PROBLEM: Find every line containing the word "Hunks" in the records below; report only how many there are.

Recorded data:
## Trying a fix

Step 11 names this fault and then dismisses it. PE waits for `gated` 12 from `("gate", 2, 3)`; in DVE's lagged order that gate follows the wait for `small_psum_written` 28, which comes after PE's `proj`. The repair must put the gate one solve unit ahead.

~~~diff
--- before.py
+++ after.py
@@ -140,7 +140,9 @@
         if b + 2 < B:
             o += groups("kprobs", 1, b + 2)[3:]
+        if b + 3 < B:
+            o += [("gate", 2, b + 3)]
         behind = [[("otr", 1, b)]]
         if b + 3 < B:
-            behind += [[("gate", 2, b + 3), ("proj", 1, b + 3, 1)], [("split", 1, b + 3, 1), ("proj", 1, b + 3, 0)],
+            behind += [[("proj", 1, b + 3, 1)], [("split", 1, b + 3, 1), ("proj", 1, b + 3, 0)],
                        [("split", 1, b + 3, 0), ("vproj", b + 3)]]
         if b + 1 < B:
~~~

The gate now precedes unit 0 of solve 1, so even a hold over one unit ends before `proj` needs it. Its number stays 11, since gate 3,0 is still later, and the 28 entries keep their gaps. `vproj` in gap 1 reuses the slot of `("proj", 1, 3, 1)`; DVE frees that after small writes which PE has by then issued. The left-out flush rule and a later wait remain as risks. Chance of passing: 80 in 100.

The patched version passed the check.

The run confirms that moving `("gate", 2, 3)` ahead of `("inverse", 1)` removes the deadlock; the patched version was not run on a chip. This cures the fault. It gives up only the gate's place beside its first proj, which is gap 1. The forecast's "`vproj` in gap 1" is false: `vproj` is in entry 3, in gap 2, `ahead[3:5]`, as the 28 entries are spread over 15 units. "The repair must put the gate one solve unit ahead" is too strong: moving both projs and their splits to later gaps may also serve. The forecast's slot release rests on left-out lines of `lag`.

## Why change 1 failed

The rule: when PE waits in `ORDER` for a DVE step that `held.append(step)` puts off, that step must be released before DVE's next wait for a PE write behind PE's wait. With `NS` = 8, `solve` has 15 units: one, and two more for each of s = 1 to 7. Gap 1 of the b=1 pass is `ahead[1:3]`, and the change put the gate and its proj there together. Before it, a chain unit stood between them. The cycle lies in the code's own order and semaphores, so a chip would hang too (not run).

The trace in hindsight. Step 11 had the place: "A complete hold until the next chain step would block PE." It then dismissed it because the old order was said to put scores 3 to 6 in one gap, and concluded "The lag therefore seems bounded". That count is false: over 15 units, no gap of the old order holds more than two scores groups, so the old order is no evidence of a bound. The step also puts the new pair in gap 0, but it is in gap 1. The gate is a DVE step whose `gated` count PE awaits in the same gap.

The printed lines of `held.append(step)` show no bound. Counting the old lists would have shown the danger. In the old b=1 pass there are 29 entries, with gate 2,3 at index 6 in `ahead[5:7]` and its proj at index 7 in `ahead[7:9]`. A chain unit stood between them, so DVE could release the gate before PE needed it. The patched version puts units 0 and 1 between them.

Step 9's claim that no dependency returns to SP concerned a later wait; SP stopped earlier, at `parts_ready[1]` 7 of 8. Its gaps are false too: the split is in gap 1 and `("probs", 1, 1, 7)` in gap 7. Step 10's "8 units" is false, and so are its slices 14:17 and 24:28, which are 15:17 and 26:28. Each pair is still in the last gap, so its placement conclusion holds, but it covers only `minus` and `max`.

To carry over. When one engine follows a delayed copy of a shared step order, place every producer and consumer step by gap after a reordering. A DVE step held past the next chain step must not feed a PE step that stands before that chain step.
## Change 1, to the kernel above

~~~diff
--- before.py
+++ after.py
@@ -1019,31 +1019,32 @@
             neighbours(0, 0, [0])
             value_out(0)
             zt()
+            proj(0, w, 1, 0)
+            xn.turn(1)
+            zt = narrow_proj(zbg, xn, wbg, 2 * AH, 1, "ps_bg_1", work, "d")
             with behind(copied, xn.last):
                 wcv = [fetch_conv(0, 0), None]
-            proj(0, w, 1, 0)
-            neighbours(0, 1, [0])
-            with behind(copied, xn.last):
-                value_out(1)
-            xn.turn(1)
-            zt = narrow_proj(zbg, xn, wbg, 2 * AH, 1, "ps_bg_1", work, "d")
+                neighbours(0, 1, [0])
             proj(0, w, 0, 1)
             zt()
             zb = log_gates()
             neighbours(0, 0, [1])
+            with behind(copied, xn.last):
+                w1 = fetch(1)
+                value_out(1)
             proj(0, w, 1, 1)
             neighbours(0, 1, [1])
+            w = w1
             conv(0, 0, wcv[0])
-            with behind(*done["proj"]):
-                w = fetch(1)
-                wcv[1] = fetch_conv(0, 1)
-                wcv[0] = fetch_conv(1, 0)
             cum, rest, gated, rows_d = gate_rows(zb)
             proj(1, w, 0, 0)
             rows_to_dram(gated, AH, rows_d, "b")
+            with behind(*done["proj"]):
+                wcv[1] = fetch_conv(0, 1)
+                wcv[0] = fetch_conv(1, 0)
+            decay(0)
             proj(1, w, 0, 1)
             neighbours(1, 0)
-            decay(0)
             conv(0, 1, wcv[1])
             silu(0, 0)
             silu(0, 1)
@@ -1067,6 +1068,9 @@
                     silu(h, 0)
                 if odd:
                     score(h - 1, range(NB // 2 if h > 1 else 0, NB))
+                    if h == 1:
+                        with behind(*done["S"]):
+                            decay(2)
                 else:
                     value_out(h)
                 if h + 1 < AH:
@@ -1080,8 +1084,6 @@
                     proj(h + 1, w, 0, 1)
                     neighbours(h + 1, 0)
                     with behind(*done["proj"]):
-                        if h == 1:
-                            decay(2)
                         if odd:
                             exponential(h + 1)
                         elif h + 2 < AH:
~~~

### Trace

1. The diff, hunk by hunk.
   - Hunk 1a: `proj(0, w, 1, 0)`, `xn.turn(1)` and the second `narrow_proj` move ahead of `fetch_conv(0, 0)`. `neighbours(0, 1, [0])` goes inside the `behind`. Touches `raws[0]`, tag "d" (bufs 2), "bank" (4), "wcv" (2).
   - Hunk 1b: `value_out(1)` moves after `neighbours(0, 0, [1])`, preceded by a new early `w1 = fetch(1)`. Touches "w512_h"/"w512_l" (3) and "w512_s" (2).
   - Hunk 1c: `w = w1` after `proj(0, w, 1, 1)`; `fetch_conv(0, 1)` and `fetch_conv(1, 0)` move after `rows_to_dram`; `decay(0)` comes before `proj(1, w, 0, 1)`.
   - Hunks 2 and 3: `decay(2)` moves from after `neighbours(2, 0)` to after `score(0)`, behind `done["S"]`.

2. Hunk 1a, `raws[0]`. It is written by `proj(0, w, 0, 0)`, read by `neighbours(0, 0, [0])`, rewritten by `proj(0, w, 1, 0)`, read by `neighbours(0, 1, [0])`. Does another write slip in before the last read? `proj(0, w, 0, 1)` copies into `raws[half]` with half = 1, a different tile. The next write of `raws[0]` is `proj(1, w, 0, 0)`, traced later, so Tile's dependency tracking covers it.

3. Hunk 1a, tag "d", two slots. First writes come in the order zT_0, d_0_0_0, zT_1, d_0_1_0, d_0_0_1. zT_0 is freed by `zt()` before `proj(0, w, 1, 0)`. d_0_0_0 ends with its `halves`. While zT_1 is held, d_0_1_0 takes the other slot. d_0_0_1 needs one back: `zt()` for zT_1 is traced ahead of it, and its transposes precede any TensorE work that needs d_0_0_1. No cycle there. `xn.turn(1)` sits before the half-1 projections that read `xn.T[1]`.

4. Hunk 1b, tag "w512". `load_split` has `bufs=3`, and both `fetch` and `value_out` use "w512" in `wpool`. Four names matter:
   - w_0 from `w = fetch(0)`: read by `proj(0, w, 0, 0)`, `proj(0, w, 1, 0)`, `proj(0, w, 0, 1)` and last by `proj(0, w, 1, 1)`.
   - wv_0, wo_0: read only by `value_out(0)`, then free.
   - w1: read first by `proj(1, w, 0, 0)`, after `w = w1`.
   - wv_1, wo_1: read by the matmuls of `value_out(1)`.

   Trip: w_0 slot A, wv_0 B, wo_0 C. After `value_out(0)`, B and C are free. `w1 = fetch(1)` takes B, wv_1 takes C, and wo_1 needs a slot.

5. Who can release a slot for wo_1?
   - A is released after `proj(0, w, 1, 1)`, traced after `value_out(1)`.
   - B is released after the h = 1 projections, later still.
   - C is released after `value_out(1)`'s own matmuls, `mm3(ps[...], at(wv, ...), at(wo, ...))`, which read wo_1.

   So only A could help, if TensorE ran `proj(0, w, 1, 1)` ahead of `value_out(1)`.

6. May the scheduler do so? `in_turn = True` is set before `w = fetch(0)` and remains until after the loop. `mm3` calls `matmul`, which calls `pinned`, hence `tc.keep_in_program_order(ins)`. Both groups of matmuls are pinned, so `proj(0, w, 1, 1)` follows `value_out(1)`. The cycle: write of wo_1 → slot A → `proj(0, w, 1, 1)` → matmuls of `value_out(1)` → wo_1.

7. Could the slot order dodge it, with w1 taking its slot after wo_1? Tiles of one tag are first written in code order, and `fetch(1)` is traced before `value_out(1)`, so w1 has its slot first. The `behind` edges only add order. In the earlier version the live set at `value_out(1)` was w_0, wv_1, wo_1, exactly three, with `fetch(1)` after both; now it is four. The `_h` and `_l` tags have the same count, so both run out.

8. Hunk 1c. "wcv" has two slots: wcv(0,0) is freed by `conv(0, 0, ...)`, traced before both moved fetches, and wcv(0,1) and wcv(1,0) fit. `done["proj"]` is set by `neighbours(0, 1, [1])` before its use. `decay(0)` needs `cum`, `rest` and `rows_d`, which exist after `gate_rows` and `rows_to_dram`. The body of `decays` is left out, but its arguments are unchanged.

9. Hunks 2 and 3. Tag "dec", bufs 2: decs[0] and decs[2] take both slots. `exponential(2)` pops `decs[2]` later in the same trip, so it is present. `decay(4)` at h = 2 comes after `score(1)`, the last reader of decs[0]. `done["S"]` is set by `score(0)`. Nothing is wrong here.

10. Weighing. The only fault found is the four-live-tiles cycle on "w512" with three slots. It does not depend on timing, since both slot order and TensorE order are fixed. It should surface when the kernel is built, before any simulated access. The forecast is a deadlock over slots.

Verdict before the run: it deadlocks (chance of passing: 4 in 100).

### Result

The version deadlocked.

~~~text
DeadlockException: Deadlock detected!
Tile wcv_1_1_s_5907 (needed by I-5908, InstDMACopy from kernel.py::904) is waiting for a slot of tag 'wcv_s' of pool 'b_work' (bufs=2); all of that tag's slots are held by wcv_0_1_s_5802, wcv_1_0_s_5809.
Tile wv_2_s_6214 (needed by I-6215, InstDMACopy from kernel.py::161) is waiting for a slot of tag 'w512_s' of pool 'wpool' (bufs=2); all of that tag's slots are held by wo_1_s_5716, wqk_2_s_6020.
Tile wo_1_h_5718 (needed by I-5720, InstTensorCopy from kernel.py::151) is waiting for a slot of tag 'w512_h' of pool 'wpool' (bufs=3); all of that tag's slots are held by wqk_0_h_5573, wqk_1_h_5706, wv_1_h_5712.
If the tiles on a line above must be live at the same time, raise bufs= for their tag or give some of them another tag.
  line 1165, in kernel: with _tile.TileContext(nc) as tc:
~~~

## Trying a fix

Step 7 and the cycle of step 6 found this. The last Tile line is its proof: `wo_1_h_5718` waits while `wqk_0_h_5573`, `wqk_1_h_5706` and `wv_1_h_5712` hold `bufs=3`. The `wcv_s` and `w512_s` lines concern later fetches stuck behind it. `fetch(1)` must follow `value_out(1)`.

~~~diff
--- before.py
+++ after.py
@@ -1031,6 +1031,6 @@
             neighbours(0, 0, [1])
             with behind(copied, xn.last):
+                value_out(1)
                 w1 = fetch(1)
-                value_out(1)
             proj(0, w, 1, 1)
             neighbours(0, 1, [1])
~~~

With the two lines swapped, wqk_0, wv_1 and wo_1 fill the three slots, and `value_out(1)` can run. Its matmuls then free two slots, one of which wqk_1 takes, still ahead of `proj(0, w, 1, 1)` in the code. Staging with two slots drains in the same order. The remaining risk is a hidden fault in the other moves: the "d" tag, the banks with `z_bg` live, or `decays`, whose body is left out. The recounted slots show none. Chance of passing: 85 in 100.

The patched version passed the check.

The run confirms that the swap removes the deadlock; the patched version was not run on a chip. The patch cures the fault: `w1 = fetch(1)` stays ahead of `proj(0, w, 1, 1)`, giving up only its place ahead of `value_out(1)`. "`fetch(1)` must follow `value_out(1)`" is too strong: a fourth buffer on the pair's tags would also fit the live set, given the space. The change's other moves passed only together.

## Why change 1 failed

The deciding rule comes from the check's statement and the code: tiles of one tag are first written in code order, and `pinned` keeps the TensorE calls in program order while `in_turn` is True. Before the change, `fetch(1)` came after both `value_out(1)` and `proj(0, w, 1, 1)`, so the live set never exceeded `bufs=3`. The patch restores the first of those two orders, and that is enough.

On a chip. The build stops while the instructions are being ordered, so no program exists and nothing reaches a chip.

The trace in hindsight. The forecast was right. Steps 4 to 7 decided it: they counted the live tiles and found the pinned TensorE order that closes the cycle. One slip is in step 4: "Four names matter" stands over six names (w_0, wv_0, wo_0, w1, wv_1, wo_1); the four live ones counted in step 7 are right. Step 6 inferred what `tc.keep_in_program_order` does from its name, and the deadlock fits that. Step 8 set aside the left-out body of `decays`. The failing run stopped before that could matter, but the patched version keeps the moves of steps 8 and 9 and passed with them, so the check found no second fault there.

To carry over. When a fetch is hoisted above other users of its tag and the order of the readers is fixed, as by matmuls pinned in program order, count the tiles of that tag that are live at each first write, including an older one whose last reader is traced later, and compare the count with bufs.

WRITTEN ANSWER: 2